Conner Galloway and Alexander Valys have been following developments in nuclear fusion research since they were roommates at MIT some 20 years ago. For much of that time, it wasn’t the most exciting pastime: breakthroughs were few and far between, and commercial fusion remained on the horizon, always 20 years away from providing cheap, inexhaustible, pollution-free power.
But in August 2021, the two found some news that showed the power of fusion was finally achieved. Scientists working on a type of nuclear fusion at the National Ignition Facility (NIF) have doubled their previous best results.
Although largely unknown in the popular press, Galloway and Valys knew this was a turning point. “It was one of those pivotal moments. It was like, okay, now is the time,” Valys told TechCrunch.
Spurred into action, Galloway began refining plans for what would become Xcimer Energy, a startup he founded in January 2022. Valys joined him that April, and since then the two have been quietly working with his team to create plans for a joint power plant. which they say has taken the best in providing commercial-scale power.

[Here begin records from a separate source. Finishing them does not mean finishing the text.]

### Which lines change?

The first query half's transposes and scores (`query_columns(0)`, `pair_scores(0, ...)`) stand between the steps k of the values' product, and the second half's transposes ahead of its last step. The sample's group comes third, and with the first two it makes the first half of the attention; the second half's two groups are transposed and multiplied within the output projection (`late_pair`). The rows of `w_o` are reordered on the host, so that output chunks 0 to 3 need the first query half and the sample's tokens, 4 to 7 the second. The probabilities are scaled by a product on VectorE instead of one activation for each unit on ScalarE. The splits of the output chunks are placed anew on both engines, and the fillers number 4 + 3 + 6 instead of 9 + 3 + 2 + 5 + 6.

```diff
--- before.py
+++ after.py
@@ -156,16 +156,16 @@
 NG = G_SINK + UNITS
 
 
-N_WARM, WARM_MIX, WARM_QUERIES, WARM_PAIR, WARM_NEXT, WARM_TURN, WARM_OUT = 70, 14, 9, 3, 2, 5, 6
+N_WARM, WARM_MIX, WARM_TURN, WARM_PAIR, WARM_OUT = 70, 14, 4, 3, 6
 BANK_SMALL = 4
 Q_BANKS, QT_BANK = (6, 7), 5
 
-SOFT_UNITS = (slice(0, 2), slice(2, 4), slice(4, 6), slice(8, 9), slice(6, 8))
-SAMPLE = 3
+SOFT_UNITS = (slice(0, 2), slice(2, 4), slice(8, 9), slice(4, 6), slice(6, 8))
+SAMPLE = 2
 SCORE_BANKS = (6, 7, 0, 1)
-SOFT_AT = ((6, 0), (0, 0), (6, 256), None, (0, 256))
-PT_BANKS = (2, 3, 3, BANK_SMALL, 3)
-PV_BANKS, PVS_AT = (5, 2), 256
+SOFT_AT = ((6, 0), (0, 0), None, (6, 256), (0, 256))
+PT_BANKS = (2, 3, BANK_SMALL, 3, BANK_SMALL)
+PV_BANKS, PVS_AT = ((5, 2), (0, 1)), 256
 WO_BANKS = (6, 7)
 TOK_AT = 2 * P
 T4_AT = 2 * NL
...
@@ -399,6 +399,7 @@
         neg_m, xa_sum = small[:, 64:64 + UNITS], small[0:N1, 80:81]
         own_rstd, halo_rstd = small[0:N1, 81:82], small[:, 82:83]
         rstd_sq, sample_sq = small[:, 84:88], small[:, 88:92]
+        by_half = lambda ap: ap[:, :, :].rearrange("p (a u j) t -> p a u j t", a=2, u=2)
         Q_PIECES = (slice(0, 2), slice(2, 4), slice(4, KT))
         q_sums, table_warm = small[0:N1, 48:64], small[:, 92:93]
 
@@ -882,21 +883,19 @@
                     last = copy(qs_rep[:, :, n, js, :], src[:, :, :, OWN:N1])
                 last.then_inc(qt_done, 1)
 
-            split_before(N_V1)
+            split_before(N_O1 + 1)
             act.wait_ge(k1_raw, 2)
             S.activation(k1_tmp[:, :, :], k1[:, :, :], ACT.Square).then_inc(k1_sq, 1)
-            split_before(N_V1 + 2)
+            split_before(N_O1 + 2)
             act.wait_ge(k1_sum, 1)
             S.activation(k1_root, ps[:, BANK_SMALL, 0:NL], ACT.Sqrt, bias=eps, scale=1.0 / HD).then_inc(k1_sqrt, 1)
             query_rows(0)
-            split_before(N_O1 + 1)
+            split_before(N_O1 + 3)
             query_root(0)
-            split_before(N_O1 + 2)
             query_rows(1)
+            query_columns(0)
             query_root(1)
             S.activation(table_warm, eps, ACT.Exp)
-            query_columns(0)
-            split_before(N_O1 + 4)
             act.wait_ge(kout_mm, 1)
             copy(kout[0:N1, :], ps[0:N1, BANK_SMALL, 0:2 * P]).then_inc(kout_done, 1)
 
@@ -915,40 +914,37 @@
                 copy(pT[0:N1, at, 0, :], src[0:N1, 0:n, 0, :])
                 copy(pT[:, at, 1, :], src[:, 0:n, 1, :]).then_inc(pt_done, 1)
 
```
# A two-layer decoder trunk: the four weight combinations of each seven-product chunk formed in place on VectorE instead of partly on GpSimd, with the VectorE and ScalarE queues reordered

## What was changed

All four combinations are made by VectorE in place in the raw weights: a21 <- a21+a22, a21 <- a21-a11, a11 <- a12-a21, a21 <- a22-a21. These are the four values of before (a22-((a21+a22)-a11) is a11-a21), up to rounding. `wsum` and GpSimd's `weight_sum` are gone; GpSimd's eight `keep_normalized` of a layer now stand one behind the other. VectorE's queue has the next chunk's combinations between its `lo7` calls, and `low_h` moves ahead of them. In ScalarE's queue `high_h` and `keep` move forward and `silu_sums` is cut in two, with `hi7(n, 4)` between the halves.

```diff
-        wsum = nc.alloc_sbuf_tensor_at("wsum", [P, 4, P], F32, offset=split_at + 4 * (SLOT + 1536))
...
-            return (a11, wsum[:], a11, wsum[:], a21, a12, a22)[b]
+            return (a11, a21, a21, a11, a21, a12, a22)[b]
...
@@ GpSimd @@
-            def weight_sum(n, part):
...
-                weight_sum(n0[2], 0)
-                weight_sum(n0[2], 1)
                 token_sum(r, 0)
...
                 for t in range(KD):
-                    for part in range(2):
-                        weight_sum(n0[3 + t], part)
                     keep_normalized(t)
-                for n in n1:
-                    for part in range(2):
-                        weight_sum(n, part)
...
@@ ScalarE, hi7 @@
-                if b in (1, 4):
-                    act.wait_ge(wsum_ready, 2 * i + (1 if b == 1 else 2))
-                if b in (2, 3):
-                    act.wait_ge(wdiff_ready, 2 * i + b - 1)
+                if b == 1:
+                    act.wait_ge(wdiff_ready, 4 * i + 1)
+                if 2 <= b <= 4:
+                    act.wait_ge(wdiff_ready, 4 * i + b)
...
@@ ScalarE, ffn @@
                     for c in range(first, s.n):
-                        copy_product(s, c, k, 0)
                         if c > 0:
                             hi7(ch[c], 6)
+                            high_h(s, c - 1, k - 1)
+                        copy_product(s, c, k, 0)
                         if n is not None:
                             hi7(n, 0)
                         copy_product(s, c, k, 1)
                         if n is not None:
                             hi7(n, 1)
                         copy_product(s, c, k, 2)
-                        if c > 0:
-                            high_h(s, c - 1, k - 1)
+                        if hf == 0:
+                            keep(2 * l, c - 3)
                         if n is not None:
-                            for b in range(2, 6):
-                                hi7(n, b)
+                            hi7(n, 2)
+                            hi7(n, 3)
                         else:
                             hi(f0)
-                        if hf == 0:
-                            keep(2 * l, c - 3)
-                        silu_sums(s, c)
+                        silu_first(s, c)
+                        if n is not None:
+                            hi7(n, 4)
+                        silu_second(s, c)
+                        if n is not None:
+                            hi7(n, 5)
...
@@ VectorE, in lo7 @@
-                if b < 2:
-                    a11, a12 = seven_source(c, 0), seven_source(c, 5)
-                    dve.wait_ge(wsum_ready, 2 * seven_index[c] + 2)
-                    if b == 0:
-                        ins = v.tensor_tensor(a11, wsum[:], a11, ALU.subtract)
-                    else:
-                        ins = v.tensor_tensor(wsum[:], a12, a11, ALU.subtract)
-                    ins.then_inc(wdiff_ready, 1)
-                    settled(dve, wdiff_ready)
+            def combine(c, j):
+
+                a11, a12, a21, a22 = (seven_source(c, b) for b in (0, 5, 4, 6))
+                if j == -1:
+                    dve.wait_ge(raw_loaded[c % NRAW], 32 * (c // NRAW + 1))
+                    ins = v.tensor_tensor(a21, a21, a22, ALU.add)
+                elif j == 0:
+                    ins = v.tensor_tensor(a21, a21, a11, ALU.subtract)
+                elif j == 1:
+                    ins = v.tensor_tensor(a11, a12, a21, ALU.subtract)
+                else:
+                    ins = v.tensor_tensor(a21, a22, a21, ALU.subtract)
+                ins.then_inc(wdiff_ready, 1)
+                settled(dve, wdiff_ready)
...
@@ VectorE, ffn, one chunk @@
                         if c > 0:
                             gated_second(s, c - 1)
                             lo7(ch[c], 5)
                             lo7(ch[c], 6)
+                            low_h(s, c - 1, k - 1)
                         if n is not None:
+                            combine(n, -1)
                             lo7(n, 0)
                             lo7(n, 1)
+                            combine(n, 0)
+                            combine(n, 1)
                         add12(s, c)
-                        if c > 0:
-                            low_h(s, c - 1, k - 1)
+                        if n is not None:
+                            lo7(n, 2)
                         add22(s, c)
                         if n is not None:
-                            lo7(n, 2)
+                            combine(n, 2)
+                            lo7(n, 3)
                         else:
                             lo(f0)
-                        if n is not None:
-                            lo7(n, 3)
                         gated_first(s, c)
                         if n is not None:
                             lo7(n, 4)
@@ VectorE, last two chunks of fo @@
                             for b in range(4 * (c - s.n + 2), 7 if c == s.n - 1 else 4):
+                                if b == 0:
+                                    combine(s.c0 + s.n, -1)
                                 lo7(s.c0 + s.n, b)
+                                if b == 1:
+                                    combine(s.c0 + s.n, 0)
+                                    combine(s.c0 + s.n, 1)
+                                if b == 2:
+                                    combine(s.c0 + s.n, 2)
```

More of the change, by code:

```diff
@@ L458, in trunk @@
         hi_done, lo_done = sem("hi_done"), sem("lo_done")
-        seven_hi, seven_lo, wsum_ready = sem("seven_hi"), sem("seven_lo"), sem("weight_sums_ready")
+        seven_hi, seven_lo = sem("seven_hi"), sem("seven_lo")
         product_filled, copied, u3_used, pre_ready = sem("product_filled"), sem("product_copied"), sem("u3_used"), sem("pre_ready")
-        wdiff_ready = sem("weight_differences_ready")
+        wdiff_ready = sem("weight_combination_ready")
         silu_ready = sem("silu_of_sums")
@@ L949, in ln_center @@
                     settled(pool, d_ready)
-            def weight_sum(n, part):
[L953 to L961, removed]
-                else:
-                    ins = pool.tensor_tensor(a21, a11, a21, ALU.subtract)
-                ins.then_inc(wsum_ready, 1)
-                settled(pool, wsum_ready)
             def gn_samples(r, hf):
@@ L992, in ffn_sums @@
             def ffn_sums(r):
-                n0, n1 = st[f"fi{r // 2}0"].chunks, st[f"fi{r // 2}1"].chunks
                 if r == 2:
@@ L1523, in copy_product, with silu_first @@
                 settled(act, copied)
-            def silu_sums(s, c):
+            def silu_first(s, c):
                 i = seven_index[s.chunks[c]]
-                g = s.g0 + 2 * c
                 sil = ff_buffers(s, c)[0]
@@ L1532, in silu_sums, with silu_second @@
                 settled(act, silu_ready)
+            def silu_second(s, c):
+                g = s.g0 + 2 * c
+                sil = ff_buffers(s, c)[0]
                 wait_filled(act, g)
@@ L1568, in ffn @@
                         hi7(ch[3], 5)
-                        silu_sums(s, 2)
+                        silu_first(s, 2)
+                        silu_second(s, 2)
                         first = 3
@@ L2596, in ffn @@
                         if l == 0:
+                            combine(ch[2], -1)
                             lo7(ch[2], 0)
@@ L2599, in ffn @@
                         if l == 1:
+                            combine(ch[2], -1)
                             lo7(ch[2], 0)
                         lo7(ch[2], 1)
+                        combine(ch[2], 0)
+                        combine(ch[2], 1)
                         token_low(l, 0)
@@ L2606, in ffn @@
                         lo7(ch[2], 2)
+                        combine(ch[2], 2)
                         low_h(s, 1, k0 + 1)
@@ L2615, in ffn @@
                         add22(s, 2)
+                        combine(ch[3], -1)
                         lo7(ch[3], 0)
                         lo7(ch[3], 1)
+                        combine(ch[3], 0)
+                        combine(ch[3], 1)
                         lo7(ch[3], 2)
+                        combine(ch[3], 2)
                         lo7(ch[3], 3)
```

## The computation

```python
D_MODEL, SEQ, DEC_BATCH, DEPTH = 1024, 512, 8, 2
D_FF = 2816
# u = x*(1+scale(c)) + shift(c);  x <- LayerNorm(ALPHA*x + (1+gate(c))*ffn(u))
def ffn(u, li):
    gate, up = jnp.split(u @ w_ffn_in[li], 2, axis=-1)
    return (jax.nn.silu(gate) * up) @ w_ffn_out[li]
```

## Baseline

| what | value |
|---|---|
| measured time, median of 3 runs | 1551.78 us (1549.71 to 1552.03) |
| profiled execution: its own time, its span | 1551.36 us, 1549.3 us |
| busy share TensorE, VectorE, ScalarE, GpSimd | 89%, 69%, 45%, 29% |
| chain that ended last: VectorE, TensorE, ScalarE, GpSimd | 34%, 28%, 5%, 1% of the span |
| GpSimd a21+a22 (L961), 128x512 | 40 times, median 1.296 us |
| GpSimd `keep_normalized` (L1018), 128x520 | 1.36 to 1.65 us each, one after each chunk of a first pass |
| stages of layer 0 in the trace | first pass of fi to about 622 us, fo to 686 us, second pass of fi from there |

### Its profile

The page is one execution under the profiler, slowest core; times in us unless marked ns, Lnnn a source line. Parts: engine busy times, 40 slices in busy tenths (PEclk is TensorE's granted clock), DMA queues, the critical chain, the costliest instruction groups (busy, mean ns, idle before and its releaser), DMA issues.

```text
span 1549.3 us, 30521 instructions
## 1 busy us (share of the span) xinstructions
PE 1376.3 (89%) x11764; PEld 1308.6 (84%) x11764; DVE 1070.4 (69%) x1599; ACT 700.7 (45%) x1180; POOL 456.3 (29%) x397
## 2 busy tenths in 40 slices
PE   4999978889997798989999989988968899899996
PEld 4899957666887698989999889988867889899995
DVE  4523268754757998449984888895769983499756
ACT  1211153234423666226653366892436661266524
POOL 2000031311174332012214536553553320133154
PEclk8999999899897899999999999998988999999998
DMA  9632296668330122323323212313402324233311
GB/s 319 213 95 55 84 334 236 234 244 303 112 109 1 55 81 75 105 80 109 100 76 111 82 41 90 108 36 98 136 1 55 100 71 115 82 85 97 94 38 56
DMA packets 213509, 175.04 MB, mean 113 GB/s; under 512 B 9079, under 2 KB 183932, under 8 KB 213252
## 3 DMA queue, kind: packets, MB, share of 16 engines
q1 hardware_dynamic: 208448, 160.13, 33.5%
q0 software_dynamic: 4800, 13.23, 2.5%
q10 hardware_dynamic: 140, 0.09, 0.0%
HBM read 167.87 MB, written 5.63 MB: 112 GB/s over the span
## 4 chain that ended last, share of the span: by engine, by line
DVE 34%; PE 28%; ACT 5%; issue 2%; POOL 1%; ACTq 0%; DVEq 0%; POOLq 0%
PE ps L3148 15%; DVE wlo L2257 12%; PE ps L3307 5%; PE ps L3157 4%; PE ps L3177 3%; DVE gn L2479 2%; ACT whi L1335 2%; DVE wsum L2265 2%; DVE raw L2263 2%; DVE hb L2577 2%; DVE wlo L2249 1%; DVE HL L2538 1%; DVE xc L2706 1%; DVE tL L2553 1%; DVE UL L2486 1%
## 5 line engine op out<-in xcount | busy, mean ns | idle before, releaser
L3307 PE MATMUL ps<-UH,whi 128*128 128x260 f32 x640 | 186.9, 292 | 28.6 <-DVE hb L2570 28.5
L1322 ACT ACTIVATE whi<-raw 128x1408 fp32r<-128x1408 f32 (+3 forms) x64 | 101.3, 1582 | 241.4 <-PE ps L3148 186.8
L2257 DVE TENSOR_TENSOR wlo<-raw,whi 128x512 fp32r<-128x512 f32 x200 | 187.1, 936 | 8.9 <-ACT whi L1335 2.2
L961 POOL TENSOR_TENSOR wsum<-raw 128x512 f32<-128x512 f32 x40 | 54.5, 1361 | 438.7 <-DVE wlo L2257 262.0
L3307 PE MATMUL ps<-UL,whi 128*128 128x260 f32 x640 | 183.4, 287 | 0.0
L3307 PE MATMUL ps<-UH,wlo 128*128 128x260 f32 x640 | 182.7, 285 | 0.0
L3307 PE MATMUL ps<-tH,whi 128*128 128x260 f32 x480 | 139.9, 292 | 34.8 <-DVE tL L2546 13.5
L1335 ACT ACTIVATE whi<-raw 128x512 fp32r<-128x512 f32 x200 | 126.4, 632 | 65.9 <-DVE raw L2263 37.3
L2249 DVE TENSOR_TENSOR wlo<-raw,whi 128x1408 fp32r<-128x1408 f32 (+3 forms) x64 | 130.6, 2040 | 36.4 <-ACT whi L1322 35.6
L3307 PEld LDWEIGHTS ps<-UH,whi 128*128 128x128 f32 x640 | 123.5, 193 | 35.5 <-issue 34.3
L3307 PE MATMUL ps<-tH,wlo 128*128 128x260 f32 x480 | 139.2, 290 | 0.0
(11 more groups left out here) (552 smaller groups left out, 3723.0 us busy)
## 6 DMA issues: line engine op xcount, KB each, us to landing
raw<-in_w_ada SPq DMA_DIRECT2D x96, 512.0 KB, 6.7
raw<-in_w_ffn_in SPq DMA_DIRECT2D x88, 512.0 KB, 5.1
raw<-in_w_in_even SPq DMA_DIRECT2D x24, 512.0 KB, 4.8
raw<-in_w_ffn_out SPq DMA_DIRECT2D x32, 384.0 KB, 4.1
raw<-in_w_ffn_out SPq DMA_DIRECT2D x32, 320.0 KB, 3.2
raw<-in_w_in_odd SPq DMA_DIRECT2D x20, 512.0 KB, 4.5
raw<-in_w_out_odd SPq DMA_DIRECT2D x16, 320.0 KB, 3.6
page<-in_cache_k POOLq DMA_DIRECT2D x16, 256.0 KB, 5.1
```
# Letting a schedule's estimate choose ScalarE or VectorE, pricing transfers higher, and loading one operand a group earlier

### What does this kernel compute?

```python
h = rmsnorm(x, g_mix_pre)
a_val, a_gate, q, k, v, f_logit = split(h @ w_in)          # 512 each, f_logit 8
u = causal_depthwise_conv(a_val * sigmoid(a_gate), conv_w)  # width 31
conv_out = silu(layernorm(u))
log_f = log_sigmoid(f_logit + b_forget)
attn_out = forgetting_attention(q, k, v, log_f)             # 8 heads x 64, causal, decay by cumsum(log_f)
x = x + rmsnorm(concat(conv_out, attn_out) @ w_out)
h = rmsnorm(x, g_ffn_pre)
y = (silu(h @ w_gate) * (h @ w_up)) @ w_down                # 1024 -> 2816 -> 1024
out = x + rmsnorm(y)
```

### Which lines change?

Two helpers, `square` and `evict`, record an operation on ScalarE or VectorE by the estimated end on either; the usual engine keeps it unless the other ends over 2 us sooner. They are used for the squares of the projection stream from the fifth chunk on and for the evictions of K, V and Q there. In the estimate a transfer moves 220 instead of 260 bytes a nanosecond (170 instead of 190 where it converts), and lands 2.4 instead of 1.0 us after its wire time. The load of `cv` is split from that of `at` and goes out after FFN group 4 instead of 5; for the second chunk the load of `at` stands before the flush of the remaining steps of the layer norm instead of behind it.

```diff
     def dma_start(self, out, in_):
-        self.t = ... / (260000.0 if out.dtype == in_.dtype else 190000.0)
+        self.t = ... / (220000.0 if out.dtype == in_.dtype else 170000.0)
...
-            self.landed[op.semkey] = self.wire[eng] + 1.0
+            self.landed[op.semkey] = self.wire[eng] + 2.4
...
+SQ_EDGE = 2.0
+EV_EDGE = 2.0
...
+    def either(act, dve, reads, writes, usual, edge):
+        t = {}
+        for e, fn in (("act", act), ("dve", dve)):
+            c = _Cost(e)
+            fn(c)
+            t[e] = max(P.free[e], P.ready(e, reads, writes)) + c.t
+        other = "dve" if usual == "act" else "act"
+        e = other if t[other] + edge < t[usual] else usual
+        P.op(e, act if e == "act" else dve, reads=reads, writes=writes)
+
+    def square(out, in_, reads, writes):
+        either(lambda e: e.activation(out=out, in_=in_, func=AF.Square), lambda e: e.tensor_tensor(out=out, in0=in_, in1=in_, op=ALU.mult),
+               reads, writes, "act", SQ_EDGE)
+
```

“The type of inertial fusion that we’re doing has the best long-term economics,” Galloway said.
Xcimer is working on what it calls inertial confinement fusion. This is the same type used by the NIF, which proved in December 2022 that controlled nuclear fusion can produce more power than is needed to start the reaction. In inertial confinement, lasers are fired at tiny fuel pellets, compressing and heating them to the point where deuterium and tritium atoms begin to fuse, releasing enormous amounts of energy in the process.
But Xcimer has embarked on what is best described as a fundamental redesign of its underlying technology.
Starting with the laser: The Xcimer design is newer and promises to be more powerful. If the peak NIF system power is around 2 megajoules, the initial target is 10 megajoules for a commercial scale design. What’s more, the Xcimer design should be cheaper to build and operate. The principle is similar to the type that has been used for years in semiconductor manufacturing, and the laser beam focusing method is based on research done as part of the Strategic Defense Initiative of the 1980s, sometimes called Star Wars.
While many inertial confinement proposals suggest shooting lasers at several fuel pellets per second, Galloway said Xcimer plans to fire one every few seconds.
The inside of the Xcimer reactor will look very different. A fusion explosion would occur inside a waterfall of molten salt instead of a steel-walled reactor. The flowing salt will absorb the energy of the reaction and help generate steam to power the turbine. The hellish sounding waterfall has the nice side benefit of protecting the reactor walls from damage, which is a major concern for the rest of the design. “We don’t have to replace the first wall for the life of the plant,” Galloway said. “It can last 30 years with one room.”
Although only two years old, Xcimer has a ten-year timeline to move to a pilot plant that will prove its commercial-scale ambitions are more than theoretical.
For the next two years, the company created a demonstration-scale version of the laser system, which the company called Phoenix. Although this demo won’t hit 10 megajoules, it will be similar enough to prove the cost savings, Valys said.
To get through that phase, Xcimer has raised $100 million in Series A, the company exclusively told TechCrunch. The round was led by Hedosophia, with participation from Breakthrough Energy Ventures, Emerson Collective, Gigascale Capital, Lowercarbon Capital, Prelude Ventures and Starlight Ventures. The startup also has a $9 million milestone-based grant from the Department of Energy.
“That took us through the demo of all the prototypes of this laser system and through our goals for further development of the technology and the roadmap for the rest of the plant,” Valys said. “It’s also more than enough for the early stages of DOE’s milestone program.”
The two friends were confident the ten-year timeline would work. “This is scientific evidence,” Galloway said. “It’s just a matter of building a big enough laser, a cheap enough laser and a good enough laser.”